## Entries supplied
<<<<

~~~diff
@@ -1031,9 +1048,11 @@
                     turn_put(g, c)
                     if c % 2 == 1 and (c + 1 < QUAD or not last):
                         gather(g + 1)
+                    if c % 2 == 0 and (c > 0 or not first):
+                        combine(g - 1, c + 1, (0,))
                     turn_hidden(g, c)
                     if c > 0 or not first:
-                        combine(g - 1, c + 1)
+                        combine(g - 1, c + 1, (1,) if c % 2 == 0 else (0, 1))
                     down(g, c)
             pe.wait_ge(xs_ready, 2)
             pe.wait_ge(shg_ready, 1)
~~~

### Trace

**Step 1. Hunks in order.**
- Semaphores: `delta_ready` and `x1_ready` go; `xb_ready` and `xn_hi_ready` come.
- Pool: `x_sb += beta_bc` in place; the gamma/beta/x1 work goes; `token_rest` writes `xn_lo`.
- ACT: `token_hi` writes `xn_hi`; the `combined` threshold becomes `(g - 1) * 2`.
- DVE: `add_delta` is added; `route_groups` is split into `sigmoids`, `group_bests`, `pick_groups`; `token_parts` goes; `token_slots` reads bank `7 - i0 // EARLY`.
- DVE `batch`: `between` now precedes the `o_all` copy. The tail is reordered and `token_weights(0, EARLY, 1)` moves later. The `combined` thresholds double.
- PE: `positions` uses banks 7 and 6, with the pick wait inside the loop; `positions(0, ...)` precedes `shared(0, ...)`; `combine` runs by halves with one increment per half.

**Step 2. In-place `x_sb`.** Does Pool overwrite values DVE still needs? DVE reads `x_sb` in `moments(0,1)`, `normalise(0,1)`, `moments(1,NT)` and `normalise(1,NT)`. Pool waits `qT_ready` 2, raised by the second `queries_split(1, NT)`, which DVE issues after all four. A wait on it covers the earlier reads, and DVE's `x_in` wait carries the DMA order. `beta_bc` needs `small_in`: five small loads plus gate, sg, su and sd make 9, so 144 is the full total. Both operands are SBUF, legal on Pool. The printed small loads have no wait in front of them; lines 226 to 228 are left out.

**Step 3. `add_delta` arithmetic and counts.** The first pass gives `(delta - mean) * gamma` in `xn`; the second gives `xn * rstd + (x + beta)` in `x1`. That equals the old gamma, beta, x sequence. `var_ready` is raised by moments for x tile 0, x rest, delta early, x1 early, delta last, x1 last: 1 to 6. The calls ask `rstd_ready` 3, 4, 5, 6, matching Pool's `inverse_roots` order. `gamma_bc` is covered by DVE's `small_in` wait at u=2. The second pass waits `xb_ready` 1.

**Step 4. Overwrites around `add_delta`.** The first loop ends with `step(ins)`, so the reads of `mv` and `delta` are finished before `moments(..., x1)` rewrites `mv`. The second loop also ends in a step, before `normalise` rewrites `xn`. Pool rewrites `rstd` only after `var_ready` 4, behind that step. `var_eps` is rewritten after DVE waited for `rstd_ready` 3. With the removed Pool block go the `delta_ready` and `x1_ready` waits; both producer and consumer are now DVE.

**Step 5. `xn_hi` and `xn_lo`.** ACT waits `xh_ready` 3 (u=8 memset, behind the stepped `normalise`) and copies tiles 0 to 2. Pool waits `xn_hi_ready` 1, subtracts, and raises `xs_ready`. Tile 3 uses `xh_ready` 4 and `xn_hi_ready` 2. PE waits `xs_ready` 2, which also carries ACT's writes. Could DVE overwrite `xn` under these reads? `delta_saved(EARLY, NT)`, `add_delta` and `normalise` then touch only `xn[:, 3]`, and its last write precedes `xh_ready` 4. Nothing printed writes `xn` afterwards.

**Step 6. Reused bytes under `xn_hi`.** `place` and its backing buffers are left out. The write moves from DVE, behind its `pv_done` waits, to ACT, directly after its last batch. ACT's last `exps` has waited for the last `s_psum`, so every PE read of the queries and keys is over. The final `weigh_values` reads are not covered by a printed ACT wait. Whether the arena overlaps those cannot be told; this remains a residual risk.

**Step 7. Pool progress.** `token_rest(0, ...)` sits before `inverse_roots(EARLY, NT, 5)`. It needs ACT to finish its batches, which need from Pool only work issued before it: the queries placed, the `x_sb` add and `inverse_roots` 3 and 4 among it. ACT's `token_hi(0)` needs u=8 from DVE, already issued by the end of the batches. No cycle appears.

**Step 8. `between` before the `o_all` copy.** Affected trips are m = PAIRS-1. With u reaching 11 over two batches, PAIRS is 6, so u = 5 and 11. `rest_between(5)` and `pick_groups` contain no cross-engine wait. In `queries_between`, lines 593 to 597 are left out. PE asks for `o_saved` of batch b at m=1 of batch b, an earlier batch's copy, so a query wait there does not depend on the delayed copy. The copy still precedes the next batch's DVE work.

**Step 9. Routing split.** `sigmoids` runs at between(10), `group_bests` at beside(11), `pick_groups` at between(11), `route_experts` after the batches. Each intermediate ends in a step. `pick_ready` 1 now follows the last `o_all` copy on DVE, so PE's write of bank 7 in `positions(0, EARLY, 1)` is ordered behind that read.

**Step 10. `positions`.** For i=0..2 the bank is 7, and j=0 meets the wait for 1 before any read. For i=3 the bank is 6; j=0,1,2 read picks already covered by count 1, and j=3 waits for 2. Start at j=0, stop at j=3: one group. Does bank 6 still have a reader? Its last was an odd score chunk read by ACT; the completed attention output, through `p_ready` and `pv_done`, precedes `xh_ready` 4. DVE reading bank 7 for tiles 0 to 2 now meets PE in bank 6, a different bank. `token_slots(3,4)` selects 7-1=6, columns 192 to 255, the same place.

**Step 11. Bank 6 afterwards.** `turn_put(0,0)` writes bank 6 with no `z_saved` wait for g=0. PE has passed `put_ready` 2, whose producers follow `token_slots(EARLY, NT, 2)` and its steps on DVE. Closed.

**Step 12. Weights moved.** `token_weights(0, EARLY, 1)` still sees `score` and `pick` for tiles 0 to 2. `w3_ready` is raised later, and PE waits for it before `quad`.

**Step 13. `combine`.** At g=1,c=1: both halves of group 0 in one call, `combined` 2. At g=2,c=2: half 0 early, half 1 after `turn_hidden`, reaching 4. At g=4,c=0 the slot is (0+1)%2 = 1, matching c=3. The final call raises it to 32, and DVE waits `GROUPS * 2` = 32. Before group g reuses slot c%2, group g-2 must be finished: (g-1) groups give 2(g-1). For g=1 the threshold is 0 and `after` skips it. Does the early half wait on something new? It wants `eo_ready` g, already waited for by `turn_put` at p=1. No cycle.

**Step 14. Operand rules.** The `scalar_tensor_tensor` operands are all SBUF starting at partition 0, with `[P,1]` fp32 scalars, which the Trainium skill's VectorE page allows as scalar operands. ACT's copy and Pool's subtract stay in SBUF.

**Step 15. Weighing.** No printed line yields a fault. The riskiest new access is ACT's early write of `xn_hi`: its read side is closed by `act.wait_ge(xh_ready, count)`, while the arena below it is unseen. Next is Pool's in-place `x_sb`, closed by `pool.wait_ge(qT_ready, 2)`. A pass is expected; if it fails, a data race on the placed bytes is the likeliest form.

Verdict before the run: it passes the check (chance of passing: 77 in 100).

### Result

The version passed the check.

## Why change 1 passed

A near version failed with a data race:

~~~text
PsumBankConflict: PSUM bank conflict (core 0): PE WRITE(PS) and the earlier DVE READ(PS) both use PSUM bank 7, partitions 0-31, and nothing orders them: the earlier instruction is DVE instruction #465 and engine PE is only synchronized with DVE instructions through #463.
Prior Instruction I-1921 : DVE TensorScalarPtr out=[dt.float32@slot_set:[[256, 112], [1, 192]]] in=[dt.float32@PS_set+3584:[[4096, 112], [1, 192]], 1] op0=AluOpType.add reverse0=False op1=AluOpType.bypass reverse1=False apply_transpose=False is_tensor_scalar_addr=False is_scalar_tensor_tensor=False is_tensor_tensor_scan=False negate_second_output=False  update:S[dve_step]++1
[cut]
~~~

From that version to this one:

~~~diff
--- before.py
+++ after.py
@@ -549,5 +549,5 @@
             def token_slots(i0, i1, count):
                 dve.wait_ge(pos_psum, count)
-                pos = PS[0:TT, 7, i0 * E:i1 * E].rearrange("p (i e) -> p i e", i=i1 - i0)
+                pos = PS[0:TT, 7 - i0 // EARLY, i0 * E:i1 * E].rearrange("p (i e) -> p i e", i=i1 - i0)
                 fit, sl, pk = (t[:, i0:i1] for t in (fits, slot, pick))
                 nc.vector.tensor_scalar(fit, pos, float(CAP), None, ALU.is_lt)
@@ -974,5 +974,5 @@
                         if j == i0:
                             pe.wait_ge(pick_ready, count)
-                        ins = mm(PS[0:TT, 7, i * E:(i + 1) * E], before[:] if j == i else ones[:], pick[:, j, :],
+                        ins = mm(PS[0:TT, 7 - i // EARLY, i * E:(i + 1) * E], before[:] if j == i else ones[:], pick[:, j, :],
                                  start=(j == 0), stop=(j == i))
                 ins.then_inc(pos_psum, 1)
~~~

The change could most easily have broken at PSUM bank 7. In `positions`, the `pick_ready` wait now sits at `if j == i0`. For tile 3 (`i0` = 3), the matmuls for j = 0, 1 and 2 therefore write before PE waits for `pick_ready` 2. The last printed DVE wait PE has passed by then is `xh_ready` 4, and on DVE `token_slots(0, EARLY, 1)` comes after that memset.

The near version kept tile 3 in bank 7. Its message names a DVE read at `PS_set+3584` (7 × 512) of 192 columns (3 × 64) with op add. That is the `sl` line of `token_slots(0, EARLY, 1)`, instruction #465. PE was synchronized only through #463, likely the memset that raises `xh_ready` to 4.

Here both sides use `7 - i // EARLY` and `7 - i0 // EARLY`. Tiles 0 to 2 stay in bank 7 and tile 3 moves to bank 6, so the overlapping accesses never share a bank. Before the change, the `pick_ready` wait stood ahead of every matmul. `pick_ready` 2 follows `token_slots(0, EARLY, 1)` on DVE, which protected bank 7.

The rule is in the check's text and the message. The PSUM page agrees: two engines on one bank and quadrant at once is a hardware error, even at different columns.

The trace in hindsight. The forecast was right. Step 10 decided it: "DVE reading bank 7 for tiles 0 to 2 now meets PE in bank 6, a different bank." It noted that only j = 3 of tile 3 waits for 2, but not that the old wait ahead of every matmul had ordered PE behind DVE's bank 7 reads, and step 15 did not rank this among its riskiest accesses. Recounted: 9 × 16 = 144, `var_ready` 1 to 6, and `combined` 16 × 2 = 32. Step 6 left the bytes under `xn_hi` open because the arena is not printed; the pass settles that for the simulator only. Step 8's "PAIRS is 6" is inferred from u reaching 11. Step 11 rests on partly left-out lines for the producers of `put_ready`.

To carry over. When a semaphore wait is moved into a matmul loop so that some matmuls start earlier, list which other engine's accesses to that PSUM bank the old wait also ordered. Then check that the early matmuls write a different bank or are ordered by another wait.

>>>>

What is needed is an exact copy of the entries above, from the first line through the line holding "increment per half.", with both of those lines kept; please give nothing else.

~~~diff
@@ -1031,9 +1048,11 @@
                     turn_put(g, c)
                     if c % 2 == 1 and (c + 1 < QUAD or not last):
                         gather(g + 1)
+                    if c % 2 == 0 and (c > 0 or not first):
+                        combine(g - 1, c + 1, (0,))
                     turn_hidden(g, c)
                     if c > 0 or not first:
-                        combine(g - 1, c + 1)
+                        combine(g - 1, c + 1, (1,) if c % 2 == 0 else (0, 1))
                     down(g, c)
             pe.wait_ge(xs_ready, 2)
             pe.wait_ge(shg_ready, 1)
~~~

### Trace

**Step 1. Hunks in order.**
- Semaphores: `delta_ready` and `x1_ready` go; `xb_ready` and `xn_hi_ready` come.
- Pool: `x_sb += beta_bc` in place; the gamma/beta/x1 work goes; `token_rest` writes `xn_lo`.
- ACT: `token_hi` writes `xn_hi`; the `combined` threshold becomes `(g - 1) * 2`.
- DVE: `add_delta` is added; `route_groups` is split into `sigmoids`, `group_bests`, `pick_groups`; `token_parts` goes; `token_slots` reads bank `7 - i0 // EARLY`.
- DVE `batch`: `between` now precedes the `o_all` copy. The tail is reordered and `token_weights(0, EARLY, 1)` moves later. The `combined` thresholds double.
- PE: `positions` uses banks 7 and 6, with the pick wait inside the loop; `positions(0, ...)` precedes `shared(0, ...)`; `combine` runs by halves with one increment per half.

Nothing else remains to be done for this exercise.